Derweil vermeldet die finnische STX- Werft, eine Absichtserklärung mit TUI Cruises geschlossen zu haben: Zwei weitere Schiffe für etwa 2500 Passagiere und 1000 Besatzungsmitglieder sollen gebaut werden. Diese Aufträge für die Luxusliner „Mein Schiff 5“ und „Mein Schiff 6“ würden bei endgültigem Vollzug der Übernahme von der Meyer-Werft übernommen und in Turku gefertigt werden.

Die Meyer-Werft und die FII werden offiziell erst dann neue Besitzer der Werft in Turku, wenn das Bundeskartellamt sein Fusionskontrollverfahren abgeschlossen hat und die Übernahme von den beteiligten Finanzinstituten bestätigt wird.

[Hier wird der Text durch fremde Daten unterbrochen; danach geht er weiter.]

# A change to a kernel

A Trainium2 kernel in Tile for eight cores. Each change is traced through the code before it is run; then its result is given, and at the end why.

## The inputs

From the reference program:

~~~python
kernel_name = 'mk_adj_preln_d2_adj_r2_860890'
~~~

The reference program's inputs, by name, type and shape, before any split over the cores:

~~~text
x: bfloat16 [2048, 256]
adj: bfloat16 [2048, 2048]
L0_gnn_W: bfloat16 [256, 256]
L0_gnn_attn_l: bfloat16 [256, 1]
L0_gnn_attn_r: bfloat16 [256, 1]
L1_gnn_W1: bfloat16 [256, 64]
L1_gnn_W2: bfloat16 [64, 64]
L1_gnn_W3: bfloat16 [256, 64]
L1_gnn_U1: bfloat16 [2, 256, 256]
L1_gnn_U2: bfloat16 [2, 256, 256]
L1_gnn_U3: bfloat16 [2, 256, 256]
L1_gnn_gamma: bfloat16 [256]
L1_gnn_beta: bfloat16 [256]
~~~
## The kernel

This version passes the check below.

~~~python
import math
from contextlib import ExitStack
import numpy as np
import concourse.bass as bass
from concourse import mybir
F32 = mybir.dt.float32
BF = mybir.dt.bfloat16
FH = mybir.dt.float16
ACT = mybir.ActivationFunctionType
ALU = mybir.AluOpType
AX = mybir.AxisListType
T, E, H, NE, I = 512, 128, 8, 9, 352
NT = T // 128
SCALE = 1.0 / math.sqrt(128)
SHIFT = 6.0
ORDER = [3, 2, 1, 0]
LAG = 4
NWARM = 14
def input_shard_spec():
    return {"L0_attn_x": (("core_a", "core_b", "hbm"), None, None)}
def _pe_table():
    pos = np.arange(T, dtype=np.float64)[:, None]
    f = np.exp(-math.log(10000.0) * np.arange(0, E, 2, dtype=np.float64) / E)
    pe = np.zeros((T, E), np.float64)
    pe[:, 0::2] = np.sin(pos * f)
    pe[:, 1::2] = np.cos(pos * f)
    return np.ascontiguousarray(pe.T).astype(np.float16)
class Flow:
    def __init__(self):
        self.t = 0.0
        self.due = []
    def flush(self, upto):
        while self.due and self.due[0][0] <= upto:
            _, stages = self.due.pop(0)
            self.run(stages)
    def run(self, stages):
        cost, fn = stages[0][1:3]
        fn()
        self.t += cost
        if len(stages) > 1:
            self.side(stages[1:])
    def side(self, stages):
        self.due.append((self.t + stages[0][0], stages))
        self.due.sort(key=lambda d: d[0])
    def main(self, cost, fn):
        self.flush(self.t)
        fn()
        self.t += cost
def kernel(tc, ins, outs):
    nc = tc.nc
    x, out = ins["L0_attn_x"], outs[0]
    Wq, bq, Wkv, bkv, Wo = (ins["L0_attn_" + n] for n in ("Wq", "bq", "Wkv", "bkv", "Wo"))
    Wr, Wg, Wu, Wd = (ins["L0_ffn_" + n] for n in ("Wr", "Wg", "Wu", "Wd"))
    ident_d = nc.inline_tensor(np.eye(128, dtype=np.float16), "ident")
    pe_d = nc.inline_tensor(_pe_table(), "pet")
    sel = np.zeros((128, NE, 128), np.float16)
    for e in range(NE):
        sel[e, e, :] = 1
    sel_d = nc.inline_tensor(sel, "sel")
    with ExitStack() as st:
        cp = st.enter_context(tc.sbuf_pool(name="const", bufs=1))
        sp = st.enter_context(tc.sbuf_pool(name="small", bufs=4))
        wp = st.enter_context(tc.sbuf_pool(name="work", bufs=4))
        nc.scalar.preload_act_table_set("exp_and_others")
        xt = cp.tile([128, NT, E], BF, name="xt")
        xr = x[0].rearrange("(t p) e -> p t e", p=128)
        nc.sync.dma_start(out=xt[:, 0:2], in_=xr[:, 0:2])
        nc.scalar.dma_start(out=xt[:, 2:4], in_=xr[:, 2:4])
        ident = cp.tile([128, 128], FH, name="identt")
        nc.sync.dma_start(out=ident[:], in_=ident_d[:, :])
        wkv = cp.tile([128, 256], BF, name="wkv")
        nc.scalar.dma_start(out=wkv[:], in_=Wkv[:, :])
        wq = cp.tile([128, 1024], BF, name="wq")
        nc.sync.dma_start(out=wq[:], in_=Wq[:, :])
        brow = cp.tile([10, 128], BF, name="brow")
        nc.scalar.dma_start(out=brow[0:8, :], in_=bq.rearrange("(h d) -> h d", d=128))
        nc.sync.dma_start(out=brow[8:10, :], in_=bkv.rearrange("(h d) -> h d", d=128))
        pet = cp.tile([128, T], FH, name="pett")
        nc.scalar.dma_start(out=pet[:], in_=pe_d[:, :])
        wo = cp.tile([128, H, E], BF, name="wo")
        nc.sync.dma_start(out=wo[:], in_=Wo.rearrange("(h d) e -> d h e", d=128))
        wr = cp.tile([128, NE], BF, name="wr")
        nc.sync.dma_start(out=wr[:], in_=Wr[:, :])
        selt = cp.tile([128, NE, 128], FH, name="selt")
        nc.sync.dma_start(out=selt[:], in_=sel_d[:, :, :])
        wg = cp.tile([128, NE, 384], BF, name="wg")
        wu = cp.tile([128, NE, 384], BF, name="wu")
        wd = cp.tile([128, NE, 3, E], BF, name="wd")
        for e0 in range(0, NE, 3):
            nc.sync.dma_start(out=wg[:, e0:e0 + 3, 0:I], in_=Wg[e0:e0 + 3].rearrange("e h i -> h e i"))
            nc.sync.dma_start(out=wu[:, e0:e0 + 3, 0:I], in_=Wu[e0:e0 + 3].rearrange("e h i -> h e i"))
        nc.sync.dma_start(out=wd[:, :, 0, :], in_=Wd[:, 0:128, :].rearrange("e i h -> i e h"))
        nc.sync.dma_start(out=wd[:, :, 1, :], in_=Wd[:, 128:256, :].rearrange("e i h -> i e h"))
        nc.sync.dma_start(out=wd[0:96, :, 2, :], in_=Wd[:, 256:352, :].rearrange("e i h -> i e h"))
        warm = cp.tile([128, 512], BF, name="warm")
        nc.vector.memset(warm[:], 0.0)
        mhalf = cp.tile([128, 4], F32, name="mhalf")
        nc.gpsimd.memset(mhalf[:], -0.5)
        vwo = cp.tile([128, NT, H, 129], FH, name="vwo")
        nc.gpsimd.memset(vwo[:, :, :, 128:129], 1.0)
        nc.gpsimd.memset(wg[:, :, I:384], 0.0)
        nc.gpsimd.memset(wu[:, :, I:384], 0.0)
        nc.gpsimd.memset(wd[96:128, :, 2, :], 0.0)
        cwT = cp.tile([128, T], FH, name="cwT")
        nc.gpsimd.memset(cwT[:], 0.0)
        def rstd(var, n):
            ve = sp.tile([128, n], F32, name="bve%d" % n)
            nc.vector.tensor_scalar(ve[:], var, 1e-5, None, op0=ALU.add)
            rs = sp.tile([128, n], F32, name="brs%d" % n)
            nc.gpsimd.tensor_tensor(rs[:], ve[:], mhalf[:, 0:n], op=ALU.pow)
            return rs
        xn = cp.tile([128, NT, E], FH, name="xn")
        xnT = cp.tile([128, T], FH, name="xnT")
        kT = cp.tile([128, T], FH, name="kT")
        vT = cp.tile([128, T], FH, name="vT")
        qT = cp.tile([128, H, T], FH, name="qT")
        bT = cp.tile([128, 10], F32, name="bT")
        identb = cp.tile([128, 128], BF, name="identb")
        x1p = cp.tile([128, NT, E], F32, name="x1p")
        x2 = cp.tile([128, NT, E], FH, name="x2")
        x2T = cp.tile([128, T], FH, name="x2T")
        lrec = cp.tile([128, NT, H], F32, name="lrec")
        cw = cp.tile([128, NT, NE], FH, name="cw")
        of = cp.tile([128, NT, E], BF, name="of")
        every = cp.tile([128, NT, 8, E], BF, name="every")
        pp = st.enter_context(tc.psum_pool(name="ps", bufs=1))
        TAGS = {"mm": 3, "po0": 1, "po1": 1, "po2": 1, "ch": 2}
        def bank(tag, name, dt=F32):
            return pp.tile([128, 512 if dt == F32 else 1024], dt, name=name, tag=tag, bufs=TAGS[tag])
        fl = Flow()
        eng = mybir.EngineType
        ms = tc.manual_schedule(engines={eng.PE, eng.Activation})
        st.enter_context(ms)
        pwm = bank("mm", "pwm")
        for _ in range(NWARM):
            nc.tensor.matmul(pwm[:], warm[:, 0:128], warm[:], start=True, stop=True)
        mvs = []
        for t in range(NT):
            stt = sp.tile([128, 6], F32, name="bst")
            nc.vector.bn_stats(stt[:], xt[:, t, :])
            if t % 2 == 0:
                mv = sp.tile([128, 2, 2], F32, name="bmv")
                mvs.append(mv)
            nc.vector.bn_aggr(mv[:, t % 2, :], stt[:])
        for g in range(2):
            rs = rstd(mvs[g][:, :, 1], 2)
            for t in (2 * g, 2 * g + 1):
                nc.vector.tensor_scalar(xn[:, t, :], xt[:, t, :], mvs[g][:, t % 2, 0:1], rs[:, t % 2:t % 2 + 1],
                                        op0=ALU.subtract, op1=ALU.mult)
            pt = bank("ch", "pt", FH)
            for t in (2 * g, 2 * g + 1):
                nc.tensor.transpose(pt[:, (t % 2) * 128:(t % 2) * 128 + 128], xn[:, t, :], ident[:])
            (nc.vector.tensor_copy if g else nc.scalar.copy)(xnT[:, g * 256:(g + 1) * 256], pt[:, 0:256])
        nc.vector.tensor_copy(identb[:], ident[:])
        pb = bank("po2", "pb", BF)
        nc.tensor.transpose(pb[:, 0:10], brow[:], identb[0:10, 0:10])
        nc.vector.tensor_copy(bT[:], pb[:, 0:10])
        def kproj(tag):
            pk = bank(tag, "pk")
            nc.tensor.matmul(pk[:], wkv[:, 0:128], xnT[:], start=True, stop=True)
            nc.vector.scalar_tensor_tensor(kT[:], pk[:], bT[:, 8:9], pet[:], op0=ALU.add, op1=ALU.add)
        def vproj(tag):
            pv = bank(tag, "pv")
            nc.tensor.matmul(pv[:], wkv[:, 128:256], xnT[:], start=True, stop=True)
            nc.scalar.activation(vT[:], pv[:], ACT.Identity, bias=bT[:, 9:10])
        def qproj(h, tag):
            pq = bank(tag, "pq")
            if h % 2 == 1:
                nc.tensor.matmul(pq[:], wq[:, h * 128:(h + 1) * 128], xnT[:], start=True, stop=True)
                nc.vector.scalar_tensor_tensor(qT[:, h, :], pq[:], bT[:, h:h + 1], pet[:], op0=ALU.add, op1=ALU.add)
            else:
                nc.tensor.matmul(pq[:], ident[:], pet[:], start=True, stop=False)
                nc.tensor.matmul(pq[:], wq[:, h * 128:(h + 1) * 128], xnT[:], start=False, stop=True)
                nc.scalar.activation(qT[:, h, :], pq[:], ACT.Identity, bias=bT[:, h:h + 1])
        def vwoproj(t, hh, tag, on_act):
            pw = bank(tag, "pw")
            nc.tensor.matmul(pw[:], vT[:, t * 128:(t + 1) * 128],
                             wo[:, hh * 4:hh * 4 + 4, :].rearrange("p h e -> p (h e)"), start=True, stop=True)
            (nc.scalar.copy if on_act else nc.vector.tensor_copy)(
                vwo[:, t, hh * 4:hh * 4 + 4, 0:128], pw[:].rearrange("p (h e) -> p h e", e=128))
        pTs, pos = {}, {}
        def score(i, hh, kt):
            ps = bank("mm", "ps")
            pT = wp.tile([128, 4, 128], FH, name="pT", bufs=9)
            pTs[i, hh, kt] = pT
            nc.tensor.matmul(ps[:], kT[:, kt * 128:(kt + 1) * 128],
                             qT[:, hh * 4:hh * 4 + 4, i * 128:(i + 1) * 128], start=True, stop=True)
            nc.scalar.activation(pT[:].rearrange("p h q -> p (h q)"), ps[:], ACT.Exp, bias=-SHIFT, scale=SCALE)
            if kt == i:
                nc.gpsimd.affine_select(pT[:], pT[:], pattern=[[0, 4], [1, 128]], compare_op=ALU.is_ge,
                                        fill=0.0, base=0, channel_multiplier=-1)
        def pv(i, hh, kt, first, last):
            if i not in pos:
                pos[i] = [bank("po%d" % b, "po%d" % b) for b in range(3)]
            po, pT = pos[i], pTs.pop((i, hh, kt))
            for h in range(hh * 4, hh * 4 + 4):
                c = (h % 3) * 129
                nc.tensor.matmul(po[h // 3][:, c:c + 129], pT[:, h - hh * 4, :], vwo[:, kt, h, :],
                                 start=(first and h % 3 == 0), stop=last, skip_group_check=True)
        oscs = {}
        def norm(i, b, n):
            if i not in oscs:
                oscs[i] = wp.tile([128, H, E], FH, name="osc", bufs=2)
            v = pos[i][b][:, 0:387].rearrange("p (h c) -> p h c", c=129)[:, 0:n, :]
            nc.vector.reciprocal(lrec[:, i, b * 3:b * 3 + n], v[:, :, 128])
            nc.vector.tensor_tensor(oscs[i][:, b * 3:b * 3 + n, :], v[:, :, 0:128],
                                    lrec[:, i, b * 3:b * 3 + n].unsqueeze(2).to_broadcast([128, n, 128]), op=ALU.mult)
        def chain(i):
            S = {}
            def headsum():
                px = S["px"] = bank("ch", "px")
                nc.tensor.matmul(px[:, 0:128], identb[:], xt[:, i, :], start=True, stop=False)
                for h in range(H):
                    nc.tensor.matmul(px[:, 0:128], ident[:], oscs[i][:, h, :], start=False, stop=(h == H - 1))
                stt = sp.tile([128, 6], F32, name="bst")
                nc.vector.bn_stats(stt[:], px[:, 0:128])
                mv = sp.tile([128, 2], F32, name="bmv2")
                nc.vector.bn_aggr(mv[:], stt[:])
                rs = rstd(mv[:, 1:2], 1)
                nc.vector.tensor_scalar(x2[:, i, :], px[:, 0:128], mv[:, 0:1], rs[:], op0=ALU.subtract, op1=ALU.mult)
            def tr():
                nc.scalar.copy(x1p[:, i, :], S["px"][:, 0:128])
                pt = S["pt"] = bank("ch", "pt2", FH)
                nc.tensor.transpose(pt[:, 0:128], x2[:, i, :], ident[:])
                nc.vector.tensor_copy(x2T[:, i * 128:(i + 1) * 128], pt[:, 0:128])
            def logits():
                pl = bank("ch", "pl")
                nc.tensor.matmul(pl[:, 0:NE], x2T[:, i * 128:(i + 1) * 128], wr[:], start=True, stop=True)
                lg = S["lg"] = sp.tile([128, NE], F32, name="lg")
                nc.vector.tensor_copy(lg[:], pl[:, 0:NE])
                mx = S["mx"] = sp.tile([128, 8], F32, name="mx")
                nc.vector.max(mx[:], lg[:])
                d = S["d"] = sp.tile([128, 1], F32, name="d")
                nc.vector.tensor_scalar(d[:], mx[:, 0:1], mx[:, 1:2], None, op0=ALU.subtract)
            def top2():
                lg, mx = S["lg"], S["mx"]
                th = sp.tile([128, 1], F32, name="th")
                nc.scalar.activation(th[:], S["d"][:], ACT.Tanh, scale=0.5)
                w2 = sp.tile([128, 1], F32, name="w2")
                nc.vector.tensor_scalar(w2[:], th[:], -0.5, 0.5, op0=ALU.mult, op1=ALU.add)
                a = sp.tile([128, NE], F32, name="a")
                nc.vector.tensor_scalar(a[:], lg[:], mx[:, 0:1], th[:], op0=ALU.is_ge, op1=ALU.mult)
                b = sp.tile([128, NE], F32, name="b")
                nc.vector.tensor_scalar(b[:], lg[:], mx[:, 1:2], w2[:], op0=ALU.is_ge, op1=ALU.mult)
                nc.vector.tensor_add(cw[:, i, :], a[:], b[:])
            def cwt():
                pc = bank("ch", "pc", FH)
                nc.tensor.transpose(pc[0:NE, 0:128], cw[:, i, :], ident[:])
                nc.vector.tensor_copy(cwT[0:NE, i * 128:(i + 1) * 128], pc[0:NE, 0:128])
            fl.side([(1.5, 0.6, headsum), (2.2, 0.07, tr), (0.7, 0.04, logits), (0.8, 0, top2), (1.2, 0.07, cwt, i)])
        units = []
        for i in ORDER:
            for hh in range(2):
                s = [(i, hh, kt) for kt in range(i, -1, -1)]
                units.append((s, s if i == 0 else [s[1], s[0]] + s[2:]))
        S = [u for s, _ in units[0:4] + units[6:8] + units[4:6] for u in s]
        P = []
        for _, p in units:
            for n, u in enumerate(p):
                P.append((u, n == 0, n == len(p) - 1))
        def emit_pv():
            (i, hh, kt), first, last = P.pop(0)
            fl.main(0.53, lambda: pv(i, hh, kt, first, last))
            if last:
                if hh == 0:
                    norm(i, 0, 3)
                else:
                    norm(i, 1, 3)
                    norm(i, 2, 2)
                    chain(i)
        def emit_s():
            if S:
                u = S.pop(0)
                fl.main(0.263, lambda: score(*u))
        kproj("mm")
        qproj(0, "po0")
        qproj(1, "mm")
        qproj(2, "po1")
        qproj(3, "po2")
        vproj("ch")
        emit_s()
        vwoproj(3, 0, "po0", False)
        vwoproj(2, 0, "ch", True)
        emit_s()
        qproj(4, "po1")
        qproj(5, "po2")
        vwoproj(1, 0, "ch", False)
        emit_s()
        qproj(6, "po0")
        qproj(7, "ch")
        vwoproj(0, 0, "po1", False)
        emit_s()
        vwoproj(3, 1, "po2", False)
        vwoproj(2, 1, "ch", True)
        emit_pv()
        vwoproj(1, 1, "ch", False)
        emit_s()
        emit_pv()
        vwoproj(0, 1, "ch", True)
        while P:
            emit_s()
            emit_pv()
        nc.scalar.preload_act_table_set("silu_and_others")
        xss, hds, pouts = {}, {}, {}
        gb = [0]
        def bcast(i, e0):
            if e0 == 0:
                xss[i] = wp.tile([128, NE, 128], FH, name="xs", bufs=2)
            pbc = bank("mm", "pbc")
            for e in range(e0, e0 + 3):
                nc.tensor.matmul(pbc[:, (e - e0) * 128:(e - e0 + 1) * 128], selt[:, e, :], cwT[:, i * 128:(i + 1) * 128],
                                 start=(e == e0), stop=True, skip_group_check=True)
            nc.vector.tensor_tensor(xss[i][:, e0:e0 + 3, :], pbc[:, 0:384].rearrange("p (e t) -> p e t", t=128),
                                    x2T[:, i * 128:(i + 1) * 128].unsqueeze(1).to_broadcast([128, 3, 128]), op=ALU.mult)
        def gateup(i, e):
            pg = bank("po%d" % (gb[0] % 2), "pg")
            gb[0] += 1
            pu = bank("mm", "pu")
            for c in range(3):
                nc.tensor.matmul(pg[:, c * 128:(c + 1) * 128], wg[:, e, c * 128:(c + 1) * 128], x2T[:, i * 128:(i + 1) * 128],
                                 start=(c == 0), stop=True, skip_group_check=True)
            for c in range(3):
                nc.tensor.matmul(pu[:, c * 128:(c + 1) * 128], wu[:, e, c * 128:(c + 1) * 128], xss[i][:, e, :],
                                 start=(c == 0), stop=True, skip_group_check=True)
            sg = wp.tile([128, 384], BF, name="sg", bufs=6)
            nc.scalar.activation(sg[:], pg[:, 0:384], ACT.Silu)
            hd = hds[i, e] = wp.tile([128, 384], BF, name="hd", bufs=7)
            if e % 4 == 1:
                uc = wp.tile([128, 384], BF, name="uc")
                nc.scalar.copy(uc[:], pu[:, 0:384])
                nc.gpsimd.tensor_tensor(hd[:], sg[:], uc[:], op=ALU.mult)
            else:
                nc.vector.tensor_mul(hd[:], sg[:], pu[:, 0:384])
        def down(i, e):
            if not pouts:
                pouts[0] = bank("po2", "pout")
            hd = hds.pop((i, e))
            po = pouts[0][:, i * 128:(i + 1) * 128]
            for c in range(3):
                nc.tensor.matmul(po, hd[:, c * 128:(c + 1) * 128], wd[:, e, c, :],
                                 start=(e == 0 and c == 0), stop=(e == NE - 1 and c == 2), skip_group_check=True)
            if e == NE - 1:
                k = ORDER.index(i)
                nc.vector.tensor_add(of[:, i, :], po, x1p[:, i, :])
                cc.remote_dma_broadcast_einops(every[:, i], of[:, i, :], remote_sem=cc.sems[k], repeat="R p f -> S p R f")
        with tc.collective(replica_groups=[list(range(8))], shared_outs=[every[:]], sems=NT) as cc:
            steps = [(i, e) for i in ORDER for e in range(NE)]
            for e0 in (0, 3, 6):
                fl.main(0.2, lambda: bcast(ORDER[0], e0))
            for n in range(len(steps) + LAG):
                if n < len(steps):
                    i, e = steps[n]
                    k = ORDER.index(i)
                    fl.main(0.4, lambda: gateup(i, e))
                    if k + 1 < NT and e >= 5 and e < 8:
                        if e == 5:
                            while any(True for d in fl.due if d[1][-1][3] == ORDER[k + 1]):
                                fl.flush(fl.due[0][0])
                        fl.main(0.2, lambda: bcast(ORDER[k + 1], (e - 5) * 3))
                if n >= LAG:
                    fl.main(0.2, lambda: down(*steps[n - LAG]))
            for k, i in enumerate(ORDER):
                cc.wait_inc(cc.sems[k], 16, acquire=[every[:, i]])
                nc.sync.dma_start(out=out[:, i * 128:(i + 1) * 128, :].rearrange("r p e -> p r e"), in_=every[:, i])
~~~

Der finnische Wirtschaftsminister Jan Vapaavuori sagte, die Meyer-Werft werde „mit ihrer langen Tradition auf dem Arbeitsfeld mit ganzem Einsatz ihre Expertise einbringen, um dabei zu helfen, die Werft in Turku weiterzuentwickeln.“ Die finnische Regierung hatte seit mehreren Monaten nach einem Partner gesucht, um die Arbeitsplätze in Turku zu sichern. Die Schließung des STX-Standorts in der Stadt Rauma war indes bereits beschlossen.

Die neuen Investoren seien gewillt, einen bedeutenden Betrag in die neue Firma zu stecken, um eine solide Basis für die Zukunft zu bereiten und international attraktiv zu bleiben, so die finnische Regierung in einer Pressemitteilung. Laut Angaben der Regierung sei es bisher allerdings bei ähnlichen Investitionen Praxis gewesen, zu einem späteren Zeitpunkt aus dem Zusammenschluss auszusteigen.